WORKING DATA: Begin

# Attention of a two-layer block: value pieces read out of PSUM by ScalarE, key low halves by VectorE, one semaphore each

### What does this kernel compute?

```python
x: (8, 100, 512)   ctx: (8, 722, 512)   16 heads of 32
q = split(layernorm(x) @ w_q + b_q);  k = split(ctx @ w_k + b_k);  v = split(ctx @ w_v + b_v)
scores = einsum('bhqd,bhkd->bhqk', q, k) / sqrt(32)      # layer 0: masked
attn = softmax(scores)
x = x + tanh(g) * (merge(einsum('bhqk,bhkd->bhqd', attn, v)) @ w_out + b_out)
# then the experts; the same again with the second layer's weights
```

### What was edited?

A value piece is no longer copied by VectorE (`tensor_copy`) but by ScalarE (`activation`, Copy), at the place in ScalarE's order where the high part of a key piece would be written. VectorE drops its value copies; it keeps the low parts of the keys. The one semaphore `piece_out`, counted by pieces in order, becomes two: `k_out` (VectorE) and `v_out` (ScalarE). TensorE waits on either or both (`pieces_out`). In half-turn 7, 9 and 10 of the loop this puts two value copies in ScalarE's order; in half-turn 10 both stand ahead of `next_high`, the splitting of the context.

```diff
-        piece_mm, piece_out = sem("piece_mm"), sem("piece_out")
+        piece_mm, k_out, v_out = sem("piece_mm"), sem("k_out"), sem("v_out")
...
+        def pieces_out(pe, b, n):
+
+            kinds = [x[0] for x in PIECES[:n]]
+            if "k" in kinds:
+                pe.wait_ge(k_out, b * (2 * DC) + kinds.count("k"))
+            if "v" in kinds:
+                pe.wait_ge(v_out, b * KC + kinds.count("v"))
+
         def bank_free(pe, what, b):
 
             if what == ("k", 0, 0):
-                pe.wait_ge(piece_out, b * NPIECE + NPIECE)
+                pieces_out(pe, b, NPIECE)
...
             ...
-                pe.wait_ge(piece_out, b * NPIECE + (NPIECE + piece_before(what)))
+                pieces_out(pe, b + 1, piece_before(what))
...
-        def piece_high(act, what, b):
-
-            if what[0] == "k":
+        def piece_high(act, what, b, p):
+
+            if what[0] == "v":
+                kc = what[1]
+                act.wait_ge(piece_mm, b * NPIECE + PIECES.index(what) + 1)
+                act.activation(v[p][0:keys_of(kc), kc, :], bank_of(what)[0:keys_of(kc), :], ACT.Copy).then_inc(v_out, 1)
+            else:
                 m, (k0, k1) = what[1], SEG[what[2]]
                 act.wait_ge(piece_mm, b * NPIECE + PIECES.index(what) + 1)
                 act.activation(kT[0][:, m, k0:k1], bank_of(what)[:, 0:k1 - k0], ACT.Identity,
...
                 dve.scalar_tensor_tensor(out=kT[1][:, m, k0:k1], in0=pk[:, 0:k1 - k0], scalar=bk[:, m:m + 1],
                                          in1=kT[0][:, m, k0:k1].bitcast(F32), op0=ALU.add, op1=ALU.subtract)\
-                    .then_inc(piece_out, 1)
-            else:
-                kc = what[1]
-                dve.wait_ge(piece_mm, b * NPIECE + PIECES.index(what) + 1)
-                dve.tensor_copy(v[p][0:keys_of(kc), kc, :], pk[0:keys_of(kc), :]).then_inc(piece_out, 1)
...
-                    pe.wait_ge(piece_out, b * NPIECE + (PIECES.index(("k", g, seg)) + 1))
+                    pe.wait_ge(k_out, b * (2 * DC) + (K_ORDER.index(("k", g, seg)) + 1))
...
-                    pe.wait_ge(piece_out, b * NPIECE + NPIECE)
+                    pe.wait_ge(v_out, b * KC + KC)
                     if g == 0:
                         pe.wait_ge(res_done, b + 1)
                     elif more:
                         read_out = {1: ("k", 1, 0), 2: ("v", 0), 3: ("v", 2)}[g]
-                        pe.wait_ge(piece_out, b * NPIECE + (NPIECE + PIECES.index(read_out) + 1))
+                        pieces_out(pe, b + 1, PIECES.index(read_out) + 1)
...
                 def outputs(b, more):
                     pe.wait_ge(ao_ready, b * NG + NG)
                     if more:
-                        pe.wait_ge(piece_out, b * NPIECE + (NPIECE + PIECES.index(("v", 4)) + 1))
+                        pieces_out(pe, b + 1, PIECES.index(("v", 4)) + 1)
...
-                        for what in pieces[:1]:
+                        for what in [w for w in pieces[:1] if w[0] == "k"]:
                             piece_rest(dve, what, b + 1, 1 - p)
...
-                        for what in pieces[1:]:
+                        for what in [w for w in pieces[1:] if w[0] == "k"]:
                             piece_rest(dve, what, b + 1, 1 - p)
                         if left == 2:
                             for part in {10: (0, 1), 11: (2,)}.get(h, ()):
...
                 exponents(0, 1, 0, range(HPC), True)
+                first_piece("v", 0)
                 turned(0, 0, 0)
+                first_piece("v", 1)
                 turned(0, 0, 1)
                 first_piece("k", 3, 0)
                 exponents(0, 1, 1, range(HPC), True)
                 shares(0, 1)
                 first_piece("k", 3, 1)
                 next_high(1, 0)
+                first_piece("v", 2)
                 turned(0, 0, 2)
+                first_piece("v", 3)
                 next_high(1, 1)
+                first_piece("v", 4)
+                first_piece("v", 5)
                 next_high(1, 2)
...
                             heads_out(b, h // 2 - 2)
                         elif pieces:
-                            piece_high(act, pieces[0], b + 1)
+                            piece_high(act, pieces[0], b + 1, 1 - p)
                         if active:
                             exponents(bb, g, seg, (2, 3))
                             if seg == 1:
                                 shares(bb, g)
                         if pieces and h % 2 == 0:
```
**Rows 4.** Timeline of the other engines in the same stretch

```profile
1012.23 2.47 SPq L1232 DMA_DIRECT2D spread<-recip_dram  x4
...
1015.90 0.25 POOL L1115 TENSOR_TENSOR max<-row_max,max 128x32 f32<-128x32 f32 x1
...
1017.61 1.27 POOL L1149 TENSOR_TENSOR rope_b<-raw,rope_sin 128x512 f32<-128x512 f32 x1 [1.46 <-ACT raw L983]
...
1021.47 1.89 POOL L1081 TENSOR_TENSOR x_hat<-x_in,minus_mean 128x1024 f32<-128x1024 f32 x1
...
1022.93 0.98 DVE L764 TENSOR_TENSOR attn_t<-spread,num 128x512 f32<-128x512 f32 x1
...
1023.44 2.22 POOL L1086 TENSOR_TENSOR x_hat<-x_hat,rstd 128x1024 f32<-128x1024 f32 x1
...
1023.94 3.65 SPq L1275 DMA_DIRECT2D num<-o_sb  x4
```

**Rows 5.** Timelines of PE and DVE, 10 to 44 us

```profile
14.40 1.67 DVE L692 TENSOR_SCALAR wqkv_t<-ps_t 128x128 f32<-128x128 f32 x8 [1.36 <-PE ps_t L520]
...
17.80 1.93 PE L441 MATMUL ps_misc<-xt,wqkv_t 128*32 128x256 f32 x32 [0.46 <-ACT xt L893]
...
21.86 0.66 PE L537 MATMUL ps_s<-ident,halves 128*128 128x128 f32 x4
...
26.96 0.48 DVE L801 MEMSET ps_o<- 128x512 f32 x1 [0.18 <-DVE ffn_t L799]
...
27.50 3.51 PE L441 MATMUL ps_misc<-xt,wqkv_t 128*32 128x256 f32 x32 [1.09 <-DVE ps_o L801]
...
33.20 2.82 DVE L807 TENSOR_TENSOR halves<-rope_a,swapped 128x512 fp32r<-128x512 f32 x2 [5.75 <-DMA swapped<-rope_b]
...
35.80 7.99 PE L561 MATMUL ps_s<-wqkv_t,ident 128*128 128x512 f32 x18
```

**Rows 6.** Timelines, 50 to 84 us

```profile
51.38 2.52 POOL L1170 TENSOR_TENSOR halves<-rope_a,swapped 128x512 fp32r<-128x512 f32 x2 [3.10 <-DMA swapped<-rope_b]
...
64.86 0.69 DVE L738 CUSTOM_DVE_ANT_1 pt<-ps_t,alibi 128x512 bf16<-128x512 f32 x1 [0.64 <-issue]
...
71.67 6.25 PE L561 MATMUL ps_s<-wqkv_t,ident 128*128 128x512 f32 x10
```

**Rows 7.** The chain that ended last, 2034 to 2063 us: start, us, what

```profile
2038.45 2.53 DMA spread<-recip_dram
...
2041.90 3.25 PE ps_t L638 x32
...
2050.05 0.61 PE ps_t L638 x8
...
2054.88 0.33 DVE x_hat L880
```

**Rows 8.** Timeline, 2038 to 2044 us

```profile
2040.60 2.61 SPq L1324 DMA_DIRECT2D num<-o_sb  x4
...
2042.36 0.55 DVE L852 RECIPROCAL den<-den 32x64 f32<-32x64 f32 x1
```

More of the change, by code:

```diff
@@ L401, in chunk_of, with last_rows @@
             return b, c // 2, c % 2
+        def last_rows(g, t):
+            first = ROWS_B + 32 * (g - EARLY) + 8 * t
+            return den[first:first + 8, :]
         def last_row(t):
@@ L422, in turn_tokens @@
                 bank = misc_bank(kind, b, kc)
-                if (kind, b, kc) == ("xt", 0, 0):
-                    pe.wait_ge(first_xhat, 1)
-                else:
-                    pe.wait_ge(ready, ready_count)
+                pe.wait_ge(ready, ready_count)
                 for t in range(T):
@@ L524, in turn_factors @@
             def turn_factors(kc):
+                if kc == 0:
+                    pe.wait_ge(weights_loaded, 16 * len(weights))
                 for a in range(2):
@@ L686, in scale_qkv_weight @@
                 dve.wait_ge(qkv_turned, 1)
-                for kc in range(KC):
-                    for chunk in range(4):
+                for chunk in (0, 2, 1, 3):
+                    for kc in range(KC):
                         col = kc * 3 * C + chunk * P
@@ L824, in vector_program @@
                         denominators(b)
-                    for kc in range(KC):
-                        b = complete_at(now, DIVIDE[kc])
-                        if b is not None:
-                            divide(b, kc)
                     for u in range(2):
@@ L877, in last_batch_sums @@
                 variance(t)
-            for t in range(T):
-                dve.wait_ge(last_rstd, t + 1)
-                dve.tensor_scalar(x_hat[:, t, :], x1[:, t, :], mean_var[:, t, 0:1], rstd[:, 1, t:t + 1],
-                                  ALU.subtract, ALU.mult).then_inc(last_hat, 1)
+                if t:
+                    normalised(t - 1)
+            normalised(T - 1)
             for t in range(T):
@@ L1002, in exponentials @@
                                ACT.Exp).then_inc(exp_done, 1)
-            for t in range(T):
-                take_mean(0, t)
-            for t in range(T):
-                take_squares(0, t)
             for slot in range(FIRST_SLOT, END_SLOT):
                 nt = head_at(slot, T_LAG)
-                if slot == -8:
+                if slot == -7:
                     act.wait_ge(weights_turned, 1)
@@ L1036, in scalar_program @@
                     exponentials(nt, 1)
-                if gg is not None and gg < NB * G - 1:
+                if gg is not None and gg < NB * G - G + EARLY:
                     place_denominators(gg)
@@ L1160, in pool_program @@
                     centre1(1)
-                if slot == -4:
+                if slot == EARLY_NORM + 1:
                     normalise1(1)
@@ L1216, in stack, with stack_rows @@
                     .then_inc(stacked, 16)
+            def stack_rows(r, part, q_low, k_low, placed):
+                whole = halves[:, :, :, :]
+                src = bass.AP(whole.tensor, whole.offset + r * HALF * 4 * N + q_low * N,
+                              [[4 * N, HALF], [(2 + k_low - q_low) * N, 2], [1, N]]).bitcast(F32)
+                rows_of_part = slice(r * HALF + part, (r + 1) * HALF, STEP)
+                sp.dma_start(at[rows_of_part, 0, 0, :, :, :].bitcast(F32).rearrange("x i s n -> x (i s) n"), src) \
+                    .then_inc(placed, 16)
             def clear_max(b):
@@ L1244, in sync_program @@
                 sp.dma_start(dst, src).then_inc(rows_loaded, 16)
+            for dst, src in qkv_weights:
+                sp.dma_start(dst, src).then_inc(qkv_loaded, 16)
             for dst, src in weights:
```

WORKING DATA: End

Find how many lines of the entries include the word "einsum". The number is the entire reply.

RESULT OF THIS TASK.
2